▶ [The data]:

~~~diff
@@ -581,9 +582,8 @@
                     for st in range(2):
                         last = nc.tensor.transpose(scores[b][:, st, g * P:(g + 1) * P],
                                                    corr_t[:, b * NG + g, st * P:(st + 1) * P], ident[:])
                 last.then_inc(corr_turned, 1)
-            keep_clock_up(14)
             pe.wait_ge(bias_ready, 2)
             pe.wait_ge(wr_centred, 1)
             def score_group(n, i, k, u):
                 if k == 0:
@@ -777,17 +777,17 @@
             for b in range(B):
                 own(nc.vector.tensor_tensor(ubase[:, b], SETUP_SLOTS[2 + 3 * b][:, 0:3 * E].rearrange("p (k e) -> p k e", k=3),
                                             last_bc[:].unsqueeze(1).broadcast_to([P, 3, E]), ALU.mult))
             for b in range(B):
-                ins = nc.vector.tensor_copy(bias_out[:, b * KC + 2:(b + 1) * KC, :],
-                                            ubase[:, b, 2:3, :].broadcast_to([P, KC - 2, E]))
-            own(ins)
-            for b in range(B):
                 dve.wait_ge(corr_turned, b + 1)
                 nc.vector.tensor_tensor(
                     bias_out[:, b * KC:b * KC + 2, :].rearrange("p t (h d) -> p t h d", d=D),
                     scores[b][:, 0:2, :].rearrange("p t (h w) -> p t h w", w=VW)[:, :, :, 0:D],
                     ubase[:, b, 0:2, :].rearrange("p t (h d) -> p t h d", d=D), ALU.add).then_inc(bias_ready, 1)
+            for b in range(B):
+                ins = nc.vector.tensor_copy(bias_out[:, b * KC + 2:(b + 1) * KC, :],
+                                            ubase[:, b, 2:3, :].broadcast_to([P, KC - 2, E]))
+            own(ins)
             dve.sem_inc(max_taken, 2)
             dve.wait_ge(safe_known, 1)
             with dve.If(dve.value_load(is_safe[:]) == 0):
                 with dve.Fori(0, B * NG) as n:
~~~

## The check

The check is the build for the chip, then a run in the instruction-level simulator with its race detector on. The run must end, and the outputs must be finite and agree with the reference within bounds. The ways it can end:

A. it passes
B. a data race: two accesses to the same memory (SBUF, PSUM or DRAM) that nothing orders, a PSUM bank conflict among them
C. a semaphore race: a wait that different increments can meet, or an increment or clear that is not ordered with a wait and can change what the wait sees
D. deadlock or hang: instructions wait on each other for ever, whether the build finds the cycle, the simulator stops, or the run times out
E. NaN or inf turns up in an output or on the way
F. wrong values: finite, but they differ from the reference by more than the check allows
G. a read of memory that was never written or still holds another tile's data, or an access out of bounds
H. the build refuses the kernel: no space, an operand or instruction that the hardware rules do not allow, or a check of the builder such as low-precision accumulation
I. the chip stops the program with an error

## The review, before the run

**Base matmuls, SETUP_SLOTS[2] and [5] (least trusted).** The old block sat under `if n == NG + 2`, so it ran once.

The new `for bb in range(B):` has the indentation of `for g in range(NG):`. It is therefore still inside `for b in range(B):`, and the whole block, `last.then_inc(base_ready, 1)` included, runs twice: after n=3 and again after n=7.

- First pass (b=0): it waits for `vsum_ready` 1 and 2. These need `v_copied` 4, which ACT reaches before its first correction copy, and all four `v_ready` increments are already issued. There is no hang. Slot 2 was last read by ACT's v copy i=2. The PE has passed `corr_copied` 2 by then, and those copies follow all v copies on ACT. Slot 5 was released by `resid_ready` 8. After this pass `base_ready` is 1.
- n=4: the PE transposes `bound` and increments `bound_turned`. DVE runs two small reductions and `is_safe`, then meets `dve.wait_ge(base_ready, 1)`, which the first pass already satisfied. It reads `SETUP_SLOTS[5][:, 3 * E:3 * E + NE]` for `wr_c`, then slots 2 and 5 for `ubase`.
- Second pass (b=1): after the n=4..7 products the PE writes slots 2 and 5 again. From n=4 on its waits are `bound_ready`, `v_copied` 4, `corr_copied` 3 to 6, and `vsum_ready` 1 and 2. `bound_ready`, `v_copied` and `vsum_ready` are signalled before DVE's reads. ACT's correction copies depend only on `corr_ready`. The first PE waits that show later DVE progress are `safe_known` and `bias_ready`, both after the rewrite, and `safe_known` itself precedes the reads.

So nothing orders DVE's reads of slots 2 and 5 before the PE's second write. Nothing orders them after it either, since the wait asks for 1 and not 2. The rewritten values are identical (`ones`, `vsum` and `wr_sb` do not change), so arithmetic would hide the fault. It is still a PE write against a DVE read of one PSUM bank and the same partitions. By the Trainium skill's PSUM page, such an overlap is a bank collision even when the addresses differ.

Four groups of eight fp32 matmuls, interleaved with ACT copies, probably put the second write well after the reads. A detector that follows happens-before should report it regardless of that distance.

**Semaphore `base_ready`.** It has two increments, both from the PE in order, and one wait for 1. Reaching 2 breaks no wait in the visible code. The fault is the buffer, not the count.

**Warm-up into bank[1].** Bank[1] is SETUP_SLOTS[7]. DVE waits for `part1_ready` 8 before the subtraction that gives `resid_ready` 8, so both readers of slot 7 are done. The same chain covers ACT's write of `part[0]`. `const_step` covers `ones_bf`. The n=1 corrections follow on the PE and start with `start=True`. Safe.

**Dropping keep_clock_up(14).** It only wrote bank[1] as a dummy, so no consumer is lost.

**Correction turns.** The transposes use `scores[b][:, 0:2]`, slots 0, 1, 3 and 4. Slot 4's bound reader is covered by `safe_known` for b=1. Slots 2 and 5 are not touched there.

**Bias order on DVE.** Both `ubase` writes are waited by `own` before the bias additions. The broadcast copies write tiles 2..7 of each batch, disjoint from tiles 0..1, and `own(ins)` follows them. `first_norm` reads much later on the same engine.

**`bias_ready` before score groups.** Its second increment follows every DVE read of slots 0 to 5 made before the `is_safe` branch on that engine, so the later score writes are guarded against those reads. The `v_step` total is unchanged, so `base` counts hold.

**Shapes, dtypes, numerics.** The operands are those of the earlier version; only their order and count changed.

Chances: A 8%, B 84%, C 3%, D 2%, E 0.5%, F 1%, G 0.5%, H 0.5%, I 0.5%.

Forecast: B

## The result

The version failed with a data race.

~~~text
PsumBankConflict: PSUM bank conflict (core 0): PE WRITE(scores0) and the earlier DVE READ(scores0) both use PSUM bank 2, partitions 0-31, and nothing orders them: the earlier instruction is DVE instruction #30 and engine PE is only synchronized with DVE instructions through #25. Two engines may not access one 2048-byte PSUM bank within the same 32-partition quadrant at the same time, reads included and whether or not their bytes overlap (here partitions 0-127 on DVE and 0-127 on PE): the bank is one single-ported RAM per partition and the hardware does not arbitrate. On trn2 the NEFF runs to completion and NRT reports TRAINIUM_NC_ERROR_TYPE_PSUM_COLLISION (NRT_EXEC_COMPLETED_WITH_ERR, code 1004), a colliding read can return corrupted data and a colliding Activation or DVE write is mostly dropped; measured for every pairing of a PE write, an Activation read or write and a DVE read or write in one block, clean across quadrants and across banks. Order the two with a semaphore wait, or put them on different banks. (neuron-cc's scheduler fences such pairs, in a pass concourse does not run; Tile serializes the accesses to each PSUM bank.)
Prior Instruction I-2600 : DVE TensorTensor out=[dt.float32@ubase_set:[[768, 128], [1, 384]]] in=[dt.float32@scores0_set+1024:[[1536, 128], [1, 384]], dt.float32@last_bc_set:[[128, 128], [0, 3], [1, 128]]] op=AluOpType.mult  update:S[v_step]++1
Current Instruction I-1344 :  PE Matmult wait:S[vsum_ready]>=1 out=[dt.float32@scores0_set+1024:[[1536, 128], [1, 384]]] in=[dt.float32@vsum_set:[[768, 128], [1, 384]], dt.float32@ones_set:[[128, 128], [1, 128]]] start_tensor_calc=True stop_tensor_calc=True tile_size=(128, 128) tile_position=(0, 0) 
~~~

▶ [Exercise objective]:
Please copy, exactly and with nothing else, the lines above beginning at the line that has "Forecast: B" and ending with the line that has "Prior Instruction I-2600".

▶ [Result of the task]:
Forecast: B

## The result

The version failed with a data race.

~~~text
PsumBankConflict: PSUM bank conflict (core 0): PE WRITE(scores0) and the earlier DVE READ(scores0) both use PSUM bank 2, partitions 0-31, and nothing orders them: the earlier instruction is DVE instruction #30 and engine PE is only synchronized with DVE instructions through #25. Two engines may not access one 2048-byte PSUM bank within the same 32-partition quadrant at the same time, reads included and whether or not their bytes overlap (here partitions 0-127 on DVE and 0-127 on PE): the bank is one single-ported RAM per partition and the hardware does not arbitrate. On trn2 the NEFF runs to completion and NRT reports TRAINIUM_NC_ERROR_TYPE_PSUM_COLLISION (NRT_EXEC_COMPLETED_WITH_ERR, code 1004), a colliding read can return corrupted data and a colliding Activation or DVE write is mostly dropped; measured for every pairing of a PE write, an Activation read or write and a DVE read or write in one block, clean across quadrants and across banks. Order the two with a semaphore wait, or put them on different banks. (neuron-cc's scheduler fences such pairs, in a pass concourse does not run; Tile serializes the accesses to each PSUM bank.)
Prior Instruction I-2600 : DVE TensorTensor out=[dt.float32@ubase_set:[[768, 128], [1, 384]]] in=[dt.float32@scores0_set+1024:[[1536, 128], [1, 384]], dt.float32@last_bc_set:[[128, 128], [0, 3], [1, 128]]] op=AluOpType.mult  update:S[v_step]++1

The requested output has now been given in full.